Records contained in a dataset
:::
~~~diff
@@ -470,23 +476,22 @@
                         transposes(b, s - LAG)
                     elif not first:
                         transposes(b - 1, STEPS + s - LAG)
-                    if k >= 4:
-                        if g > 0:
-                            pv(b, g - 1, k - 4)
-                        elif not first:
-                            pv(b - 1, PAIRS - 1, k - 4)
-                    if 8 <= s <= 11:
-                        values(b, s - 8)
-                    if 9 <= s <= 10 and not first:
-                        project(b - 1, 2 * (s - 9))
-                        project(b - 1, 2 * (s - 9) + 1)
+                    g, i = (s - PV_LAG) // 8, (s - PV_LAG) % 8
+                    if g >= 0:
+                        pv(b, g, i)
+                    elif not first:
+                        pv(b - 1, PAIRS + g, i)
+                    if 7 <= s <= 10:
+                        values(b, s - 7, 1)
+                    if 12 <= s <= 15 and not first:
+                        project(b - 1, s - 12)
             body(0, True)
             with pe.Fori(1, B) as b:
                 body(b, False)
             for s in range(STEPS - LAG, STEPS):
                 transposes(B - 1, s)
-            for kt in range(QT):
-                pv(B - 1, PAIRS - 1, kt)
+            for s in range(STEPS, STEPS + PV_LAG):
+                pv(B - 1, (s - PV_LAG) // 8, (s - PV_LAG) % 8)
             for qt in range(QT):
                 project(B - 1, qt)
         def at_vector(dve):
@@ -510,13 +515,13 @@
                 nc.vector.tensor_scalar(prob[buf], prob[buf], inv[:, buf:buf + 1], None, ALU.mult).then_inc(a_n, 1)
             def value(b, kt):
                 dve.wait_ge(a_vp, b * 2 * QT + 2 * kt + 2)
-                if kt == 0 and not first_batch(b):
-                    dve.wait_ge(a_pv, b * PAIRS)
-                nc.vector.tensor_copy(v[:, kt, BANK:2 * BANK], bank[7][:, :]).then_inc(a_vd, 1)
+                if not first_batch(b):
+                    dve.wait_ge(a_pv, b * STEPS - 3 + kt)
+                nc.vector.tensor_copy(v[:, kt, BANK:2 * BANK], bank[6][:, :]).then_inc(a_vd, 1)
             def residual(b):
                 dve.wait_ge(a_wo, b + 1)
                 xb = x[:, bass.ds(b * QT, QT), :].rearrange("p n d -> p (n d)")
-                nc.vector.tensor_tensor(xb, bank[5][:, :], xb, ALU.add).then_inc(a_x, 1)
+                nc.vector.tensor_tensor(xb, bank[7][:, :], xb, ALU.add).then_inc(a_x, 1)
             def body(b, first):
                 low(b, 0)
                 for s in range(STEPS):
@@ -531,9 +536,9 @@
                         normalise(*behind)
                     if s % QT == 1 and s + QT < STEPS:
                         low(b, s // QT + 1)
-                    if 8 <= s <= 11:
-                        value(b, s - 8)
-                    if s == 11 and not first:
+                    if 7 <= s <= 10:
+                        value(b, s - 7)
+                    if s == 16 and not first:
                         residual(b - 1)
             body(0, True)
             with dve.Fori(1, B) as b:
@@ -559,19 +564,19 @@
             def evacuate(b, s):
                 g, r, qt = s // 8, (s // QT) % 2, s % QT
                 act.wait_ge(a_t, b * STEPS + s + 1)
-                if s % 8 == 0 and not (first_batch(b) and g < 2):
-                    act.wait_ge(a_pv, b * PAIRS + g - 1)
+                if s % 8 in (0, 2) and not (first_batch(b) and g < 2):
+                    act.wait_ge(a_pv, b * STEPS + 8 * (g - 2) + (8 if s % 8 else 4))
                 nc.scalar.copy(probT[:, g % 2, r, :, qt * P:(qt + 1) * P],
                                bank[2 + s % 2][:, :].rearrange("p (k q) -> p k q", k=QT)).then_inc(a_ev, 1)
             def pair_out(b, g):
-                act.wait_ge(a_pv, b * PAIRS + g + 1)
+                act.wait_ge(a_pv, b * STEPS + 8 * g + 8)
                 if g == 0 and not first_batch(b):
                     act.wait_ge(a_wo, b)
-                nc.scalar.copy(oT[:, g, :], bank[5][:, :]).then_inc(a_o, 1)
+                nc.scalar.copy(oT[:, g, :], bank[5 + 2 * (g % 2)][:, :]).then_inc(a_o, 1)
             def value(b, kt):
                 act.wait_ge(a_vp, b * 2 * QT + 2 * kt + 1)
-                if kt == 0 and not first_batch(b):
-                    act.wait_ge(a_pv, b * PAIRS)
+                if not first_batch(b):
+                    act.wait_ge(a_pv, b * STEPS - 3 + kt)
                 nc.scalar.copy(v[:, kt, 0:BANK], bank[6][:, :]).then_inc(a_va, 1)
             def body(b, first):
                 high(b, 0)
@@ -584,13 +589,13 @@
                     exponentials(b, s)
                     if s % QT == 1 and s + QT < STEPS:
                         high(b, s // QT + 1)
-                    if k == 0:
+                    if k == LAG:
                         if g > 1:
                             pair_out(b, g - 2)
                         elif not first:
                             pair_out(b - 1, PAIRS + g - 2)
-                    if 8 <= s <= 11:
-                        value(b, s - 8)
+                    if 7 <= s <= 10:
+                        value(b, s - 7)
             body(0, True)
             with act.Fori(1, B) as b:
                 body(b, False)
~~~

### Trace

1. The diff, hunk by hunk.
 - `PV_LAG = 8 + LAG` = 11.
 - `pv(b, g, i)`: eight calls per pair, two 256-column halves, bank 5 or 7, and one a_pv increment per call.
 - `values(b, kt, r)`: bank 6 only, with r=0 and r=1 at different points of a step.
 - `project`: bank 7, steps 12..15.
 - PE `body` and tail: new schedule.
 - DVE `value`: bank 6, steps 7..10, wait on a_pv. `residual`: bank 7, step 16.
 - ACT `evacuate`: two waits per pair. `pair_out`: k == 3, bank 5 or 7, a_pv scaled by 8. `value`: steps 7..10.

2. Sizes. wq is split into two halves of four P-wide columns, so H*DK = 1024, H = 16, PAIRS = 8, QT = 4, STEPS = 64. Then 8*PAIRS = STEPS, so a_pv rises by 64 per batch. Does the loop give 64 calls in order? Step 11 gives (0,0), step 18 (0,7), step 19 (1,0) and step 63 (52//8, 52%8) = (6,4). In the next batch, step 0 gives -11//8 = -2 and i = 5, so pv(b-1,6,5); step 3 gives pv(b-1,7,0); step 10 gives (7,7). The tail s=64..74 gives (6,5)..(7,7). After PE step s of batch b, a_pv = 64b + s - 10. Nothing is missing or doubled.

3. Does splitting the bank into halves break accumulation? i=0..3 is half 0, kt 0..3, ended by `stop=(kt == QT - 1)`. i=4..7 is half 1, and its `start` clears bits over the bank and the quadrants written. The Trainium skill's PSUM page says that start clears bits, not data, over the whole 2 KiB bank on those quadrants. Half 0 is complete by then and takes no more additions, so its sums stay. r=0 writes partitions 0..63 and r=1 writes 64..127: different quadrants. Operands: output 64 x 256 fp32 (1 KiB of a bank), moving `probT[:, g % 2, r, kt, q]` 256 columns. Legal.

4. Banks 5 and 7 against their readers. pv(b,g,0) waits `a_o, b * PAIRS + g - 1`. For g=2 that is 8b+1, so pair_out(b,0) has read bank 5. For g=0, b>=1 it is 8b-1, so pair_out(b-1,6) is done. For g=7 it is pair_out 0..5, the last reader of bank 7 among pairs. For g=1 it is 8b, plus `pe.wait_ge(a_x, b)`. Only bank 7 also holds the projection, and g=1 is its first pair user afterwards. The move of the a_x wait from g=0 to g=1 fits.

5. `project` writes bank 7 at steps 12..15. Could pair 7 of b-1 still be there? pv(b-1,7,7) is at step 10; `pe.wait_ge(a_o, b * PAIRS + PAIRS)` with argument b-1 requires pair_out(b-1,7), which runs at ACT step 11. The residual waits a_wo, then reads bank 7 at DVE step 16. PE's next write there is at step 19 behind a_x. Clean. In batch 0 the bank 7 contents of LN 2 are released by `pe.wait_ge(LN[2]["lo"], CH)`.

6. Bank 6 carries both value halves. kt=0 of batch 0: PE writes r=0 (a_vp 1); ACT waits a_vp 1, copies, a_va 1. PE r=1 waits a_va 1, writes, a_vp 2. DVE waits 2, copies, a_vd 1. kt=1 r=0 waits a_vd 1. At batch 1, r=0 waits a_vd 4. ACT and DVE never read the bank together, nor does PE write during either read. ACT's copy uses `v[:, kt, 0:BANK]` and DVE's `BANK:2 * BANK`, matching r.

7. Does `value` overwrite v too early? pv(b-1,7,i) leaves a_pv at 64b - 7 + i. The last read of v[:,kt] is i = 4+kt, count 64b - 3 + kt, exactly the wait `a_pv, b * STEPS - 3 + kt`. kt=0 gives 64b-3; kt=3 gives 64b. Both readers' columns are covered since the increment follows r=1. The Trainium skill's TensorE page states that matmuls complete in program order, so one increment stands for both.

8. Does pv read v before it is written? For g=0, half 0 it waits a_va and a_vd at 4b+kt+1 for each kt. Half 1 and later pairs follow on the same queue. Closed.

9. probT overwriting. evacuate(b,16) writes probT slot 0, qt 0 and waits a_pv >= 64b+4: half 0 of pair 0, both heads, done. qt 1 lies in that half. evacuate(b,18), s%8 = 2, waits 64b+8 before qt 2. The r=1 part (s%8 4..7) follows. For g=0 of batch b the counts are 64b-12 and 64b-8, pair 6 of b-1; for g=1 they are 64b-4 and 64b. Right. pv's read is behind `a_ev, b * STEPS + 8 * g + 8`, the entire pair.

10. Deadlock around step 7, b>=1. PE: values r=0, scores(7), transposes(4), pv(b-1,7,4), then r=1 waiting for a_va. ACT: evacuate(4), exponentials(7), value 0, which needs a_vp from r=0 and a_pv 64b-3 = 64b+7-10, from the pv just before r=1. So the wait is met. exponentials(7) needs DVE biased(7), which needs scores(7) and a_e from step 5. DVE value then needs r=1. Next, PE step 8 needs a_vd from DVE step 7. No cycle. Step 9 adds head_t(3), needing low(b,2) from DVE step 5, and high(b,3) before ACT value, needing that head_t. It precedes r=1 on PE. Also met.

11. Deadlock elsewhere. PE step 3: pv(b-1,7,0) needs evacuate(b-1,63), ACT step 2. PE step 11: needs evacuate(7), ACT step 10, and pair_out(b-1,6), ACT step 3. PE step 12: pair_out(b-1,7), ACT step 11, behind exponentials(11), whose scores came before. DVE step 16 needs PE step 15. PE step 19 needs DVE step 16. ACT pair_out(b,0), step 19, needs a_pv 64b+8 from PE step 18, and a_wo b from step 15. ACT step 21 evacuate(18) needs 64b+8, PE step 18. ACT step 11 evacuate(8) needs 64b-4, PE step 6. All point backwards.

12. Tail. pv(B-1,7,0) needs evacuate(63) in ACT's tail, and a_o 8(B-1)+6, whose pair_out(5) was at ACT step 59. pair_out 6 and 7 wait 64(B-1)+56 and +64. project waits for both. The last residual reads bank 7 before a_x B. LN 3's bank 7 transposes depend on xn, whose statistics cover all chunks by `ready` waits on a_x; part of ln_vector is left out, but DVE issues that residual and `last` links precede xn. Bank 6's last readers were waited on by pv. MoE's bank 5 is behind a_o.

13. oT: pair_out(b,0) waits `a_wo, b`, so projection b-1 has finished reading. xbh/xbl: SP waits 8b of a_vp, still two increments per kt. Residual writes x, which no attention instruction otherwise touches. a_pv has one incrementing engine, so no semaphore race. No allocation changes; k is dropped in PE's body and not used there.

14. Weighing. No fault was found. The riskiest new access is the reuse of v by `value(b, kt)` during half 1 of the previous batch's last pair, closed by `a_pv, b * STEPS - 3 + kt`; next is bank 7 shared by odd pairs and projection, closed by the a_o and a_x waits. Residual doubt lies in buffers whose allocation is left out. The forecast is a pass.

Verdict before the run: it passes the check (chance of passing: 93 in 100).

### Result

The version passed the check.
:::
## DESCRIPTION OF THE TASK:
Proceeding from the line containing "tail: new schedule." through the line containing "two waits per", transcribe the lines above exactly, both end lines included.

## RESULT FOR THIS TASK:
 - PE `body` and tail: new schedule.
 - DVE `value`: bank 6, steps 7..10, wait on a_pv. `residual`: bank 7, step 16.
 - ACT `evacuate`: two waits per pair. `pair_out`: k == 3, bank 5 or 7, a_pv scaled by 8. `value`: steps 7..10.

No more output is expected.